> **Task instructions**: For the word "block", search the records and show each line in which it occurs.
******************************
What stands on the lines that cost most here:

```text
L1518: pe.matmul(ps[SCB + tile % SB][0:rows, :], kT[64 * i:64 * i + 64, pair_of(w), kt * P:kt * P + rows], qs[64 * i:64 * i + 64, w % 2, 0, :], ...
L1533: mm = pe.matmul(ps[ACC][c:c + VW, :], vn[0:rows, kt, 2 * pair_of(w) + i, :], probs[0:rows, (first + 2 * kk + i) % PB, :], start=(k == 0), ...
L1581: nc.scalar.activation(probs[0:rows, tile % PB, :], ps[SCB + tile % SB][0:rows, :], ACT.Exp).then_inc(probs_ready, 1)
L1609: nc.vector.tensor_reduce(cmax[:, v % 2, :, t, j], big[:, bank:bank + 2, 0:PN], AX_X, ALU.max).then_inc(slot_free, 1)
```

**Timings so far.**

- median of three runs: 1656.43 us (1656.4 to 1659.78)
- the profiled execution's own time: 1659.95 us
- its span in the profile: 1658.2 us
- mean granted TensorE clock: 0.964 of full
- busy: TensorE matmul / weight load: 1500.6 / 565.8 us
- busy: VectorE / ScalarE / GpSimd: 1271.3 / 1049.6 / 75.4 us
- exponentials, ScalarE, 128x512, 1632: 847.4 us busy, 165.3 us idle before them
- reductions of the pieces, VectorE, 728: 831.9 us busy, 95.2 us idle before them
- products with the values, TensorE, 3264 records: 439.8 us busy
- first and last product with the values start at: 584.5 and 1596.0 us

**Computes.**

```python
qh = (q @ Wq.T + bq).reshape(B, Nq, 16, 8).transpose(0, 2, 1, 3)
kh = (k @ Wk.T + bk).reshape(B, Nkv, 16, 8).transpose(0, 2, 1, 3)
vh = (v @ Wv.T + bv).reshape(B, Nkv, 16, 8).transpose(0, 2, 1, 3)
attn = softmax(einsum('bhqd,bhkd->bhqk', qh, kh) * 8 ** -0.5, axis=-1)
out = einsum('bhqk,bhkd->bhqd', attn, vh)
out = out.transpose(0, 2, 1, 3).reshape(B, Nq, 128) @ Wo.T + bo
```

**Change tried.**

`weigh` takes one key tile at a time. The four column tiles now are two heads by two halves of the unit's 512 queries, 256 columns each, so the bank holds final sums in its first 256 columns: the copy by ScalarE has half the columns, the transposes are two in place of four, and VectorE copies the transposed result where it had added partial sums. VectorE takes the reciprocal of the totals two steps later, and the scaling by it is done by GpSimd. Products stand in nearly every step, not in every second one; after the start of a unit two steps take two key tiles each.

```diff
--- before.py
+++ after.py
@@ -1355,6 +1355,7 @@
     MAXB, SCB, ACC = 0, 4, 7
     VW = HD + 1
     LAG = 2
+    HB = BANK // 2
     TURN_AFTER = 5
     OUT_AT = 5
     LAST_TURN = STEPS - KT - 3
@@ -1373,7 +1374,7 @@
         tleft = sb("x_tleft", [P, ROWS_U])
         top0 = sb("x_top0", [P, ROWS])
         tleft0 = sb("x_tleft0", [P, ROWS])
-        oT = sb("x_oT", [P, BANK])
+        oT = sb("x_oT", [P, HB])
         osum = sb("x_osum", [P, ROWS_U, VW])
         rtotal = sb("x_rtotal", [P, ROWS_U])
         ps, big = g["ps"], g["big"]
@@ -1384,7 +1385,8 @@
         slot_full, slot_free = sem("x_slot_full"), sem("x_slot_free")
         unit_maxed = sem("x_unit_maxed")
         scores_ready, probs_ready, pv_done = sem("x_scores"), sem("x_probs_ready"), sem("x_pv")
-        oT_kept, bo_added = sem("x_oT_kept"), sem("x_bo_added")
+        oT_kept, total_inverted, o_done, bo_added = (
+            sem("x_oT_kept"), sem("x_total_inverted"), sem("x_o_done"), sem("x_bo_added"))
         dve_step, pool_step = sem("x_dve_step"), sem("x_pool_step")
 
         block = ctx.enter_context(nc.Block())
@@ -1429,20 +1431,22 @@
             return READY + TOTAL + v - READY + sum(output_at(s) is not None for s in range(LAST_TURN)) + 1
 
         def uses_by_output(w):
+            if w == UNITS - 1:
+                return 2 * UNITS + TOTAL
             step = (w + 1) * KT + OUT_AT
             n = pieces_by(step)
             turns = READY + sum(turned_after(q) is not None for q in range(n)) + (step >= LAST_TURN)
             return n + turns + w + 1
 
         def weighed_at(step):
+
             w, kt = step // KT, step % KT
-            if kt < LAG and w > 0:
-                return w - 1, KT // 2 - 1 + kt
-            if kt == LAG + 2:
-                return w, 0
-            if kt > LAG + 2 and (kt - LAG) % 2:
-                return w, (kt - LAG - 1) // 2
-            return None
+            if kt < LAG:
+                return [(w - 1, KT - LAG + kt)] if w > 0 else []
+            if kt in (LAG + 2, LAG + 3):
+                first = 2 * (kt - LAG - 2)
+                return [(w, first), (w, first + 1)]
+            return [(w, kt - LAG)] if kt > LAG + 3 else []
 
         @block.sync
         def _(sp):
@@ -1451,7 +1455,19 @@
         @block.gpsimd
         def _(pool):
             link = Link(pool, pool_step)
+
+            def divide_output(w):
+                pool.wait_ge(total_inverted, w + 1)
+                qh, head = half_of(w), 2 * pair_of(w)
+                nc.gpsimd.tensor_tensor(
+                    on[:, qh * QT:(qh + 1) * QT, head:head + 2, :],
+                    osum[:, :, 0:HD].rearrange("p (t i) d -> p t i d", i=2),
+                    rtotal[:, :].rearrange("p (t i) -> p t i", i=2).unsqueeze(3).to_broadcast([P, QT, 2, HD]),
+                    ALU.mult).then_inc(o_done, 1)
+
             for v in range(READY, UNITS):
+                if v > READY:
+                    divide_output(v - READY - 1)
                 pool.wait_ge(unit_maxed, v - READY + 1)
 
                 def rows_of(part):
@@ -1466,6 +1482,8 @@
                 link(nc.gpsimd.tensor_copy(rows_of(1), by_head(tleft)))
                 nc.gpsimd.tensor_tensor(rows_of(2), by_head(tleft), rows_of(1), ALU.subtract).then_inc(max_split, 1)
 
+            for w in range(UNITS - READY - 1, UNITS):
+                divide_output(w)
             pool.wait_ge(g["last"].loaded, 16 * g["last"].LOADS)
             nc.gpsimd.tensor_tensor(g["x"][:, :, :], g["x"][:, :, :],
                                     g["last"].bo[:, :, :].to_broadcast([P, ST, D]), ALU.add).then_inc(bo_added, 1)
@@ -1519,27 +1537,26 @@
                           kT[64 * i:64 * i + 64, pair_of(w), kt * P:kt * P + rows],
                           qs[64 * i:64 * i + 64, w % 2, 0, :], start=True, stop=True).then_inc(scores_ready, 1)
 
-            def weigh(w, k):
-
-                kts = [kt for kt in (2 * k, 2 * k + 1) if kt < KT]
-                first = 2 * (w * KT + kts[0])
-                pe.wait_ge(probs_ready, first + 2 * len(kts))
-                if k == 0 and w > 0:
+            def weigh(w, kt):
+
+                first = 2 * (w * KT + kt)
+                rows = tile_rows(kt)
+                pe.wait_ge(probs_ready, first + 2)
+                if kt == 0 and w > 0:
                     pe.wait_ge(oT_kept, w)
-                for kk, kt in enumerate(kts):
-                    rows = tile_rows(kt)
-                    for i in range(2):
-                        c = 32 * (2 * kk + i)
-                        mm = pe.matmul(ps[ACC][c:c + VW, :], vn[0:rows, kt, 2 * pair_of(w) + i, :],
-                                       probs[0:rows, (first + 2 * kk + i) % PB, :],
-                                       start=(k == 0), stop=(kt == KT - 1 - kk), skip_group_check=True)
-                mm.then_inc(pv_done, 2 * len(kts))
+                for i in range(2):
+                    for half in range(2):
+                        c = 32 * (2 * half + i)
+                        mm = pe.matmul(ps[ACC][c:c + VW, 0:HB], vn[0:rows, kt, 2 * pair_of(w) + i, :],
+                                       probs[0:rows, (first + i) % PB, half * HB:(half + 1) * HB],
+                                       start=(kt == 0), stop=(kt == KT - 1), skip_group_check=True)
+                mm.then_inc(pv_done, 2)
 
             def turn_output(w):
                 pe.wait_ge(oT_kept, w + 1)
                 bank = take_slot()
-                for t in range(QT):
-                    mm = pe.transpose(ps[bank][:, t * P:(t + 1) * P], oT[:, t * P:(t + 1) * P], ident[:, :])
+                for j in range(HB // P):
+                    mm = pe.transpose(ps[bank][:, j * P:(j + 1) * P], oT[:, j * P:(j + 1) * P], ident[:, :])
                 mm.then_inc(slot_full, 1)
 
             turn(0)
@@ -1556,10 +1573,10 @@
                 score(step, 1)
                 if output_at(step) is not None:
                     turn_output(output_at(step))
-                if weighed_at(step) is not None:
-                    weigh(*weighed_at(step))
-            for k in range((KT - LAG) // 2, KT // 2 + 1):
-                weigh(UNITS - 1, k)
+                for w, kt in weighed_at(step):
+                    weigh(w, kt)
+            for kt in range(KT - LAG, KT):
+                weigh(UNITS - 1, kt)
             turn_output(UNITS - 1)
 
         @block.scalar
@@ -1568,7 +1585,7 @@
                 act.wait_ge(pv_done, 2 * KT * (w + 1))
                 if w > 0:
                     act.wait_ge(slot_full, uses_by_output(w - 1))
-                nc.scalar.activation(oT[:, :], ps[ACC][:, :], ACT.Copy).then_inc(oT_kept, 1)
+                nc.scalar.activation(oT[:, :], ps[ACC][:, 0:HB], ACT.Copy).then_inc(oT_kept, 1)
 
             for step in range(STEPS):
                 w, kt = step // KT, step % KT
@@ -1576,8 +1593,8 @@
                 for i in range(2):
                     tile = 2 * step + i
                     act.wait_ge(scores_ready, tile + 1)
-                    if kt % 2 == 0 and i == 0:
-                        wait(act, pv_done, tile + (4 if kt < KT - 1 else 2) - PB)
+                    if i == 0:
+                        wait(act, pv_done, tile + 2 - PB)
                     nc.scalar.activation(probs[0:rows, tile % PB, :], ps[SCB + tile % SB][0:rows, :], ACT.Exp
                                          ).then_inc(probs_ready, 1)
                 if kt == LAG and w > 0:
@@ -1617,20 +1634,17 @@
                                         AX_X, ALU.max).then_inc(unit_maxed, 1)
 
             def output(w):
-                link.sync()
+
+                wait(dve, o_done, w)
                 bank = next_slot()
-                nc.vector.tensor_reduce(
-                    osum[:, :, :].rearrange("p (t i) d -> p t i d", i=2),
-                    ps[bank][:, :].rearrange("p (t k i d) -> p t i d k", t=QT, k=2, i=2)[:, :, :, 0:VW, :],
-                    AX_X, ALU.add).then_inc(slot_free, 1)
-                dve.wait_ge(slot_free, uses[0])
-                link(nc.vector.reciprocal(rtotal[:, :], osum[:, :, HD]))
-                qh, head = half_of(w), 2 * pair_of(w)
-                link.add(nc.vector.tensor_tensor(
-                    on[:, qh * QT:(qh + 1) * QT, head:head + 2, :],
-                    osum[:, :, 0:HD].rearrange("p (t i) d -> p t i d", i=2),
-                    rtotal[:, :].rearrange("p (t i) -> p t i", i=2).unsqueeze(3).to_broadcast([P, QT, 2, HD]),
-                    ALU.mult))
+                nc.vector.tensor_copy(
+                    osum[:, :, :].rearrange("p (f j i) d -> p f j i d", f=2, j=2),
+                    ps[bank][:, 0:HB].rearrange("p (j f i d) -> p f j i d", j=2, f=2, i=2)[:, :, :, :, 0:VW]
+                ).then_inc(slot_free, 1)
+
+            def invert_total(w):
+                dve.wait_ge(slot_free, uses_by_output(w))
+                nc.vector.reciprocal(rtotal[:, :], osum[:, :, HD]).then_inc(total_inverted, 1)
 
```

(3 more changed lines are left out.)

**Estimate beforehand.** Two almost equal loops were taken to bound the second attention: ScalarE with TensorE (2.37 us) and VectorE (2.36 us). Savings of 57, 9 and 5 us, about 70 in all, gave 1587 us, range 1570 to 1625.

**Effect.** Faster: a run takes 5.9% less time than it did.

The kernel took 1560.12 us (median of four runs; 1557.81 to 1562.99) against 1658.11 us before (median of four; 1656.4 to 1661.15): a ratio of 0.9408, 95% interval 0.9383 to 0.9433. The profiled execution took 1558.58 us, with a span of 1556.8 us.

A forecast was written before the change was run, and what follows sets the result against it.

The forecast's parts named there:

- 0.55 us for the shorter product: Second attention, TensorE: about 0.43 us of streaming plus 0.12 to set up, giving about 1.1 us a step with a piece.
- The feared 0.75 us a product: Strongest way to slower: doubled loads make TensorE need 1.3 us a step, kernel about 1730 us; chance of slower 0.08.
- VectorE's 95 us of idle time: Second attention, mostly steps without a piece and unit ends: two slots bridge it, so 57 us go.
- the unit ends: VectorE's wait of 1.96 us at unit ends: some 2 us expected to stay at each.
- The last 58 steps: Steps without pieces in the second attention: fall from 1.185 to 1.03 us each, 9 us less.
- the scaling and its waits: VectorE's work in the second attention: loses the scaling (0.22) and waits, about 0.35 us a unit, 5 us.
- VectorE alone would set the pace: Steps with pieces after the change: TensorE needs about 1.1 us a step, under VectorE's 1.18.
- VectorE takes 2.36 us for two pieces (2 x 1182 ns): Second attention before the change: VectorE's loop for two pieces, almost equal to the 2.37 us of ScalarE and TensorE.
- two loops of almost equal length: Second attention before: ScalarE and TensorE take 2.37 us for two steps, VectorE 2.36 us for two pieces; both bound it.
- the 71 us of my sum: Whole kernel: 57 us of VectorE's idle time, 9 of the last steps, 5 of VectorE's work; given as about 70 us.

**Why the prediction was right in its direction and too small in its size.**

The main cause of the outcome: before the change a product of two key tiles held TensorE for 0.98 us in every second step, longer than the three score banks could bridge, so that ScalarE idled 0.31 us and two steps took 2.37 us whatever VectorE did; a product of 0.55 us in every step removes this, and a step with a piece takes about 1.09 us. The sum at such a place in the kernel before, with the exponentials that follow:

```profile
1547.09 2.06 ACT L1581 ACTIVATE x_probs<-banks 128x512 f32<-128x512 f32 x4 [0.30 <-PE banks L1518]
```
******************************
> **Solution to the problem**:
         block = ctx.enter_context(nc.Block())
         @block.sync
         @block.gpsimd
         @block.scalar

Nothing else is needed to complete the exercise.